At the same time the Government of the United States wishes to say with the utmost cordiality and good will that none of the conclusions here stated is meant to wear the least color of criticism of what the other governments associated against Germany may think it wise to undertake. It wishes in no way to embarrass their choices of policy. All that is intended here is a perfectly frank and definite statement of the policy which the United States feels obliged to adopt for herself and in the use of her military forces. The Government of the United States does not wish it to be understood that in so restricting its own activities it is seeking, even by implication, to set limits to the action or to define the policies of its Associates.
It hopes to carry out the plans for safeguarding the rear of the Czecho-Slovaks operating from Vladivostok in a way that will place it and keep it in close cooperation with a small military force like its own from Japan, and if necessary from the other Allies, and that will assure it of the cordial accord of all the allied powers; and it proposes to ask all associated in this course of action to unite in assuring the people of Russia in the most public and solemn manner that none of the governments uniting in action either in Siberia or in northern Russia contemplates any interference of any kind with the political sovereignty of Russia, any intervention in her internal affairs, or any impairment of her territorial integrity either now or hereafter, but that each of the associated powers has the single object of affording such aid as shall be acceptable, to the Russian people in their endeavor to regain control of their own affairs, their own territory, and their own destiny.
It is the hope and purpose of the Government of the United States to take advantage of the earliest opportunity to send to Siberia a commission of merchants, agricultural experts, labour advisors, Red Cross Representatives and agents of the Young Men’s Christian Association accustomed to organizing the best methods of spreading useful information and rendering educational help of a modest sort, in order in some systematic manner to relieve the immediate economic necessities of the people there in every way for which opportunity may be open.
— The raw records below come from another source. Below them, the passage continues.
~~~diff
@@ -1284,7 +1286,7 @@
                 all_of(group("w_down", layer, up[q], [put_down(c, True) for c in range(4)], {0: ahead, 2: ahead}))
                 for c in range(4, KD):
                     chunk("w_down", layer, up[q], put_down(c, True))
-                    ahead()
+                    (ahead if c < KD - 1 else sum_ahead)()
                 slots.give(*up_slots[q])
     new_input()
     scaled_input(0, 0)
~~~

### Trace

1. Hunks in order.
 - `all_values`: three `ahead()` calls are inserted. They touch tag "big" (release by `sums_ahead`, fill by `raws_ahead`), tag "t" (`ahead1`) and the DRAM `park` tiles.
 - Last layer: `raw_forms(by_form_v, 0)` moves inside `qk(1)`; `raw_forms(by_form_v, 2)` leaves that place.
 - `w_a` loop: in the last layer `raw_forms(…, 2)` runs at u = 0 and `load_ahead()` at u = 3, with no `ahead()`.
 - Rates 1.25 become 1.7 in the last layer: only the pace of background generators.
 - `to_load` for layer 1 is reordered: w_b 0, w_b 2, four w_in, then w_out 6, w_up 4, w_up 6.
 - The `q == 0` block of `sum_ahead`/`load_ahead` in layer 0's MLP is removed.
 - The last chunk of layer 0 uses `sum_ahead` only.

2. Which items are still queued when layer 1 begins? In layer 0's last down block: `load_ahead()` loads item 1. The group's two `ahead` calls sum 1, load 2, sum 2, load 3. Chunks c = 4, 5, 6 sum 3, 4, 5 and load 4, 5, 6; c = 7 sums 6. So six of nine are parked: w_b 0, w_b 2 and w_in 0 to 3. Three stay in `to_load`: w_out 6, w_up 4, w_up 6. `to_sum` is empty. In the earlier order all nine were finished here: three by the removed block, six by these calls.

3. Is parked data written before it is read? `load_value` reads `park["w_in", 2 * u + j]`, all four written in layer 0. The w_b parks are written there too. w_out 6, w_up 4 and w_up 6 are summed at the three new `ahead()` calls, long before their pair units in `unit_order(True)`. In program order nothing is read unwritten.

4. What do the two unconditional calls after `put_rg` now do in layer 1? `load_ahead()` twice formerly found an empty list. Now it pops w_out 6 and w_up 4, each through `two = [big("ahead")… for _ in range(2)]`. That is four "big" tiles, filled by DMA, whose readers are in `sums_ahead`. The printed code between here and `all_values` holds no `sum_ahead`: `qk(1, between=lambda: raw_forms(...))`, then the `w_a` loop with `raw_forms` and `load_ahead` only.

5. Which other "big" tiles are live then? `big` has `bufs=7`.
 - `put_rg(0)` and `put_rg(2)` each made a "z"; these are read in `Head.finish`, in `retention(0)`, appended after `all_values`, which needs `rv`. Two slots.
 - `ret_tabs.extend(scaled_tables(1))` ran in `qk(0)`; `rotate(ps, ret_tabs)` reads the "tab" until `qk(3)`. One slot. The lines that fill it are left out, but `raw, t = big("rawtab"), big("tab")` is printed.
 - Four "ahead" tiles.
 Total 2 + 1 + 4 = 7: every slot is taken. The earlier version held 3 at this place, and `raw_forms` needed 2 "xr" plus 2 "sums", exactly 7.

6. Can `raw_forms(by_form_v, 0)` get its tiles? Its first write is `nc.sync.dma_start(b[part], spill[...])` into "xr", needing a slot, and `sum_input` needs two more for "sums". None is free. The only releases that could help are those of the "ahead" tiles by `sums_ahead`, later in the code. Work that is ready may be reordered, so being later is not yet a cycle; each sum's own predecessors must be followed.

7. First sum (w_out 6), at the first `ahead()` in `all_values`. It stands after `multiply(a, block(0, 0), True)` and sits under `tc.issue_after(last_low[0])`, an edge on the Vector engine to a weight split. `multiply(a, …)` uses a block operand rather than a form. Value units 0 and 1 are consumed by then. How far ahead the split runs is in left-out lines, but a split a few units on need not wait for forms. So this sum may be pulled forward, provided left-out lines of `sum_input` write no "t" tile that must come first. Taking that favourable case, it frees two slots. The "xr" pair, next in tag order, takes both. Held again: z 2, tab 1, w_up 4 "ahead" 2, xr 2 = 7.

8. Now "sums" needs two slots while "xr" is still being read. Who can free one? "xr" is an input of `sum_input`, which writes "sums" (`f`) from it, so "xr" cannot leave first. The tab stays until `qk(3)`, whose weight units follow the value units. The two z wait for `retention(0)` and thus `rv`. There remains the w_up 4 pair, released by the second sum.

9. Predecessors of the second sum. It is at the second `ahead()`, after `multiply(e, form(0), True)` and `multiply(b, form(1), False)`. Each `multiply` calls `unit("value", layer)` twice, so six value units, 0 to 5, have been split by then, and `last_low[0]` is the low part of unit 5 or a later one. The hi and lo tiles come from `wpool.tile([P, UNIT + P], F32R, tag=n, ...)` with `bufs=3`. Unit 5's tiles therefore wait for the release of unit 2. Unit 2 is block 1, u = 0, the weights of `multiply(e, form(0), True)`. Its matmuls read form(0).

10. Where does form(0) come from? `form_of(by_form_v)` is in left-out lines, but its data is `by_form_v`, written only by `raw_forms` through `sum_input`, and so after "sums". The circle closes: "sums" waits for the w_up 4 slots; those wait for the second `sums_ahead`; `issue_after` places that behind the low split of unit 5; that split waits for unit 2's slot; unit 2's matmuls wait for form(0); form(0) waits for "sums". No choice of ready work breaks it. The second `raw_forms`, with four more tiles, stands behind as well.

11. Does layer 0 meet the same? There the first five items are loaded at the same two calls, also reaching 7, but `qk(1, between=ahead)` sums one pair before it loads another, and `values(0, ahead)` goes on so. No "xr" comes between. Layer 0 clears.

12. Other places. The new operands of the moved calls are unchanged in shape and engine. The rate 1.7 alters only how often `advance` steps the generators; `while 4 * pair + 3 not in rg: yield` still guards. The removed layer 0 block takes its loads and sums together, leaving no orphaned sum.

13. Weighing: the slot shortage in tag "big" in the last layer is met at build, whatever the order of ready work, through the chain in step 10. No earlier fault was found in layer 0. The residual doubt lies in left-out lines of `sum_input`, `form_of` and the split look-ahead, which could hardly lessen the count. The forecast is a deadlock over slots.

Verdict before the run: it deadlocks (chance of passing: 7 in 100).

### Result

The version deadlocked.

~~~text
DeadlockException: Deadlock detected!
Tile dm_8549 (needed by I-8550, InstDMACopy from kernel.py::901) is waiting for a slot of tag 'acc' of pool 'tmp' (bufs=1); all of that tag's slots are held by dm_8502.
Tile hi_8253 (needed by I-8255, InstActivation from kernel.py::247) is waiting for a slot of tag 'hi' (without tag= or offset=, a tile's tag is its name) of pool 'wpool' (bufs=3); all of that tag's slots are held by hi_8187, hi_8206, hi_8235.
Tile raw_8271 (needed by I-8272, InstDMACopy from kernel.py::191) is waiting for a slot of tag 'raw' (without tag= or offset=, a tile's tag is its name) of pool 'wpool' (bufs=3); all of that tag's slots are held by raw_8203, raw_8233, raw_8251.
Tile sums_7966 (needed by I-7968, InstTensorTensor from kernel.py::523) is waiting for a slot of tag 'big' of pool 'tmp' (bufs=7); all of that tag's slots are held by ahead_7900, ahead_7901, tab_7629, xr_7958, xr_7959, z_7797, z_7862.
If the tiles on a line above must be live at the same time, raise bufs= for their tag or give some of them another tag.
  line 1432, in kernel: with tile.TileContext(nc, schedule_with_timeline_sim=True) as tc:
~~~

The execution of this plan will follow and will not be permitted to embarrass the military assistance rendered in the rear of the westward-moving forces of the Czecho-Slovaks.
/> Department of State
July 17, 191824
The strange document, which was not signed by the president, became the basis for the two Russian expeditions. It was a rambling, misguided document based on false assumptions and misinformation and was virtually impossible to comply with, particularly the paragraph that announced that a military intervention was probably justified, but it would be carried out without “any interference of any kind with the political sovereignty of Russia, any intervention in her internal affairs.” It began with the reasons for not sending troops to Russia, but ended with the statement that a token force could be sent purely for the purpose of guarding military supplies. Equally puzzling was the reference to the westward movement of the Czechs, which indicated an acceptance of the Czechs’ not leaving Russia, but being prepared to reenter the fighting in the Urals. Without national support or a clear understanding of their purpose, the two American expeditions entered Russia in late summer 1918, and, confused and unhappy, many stayed there until early in 1920, long after their brothers-in-arms on the western front had paraded in victory back in the United States.
The Allied expeditions to Russia were classic demonstrations of an isolated and uninformed military subject to irrational government decisions. While these were Allied efforts, this book deals primarily with the American involvement with the Archangel and Siberian expeditions in their regrettable campaigns. It is a tale of heroism, hardship, cowardice, and comradeship under conditions that rival those of Valley Forge and the Chosin Reservoir. While most of the men returned home to lead normal civilian lives, over four hundred of them never returned, but paid with their lives for the ill-fated Allied campaigns.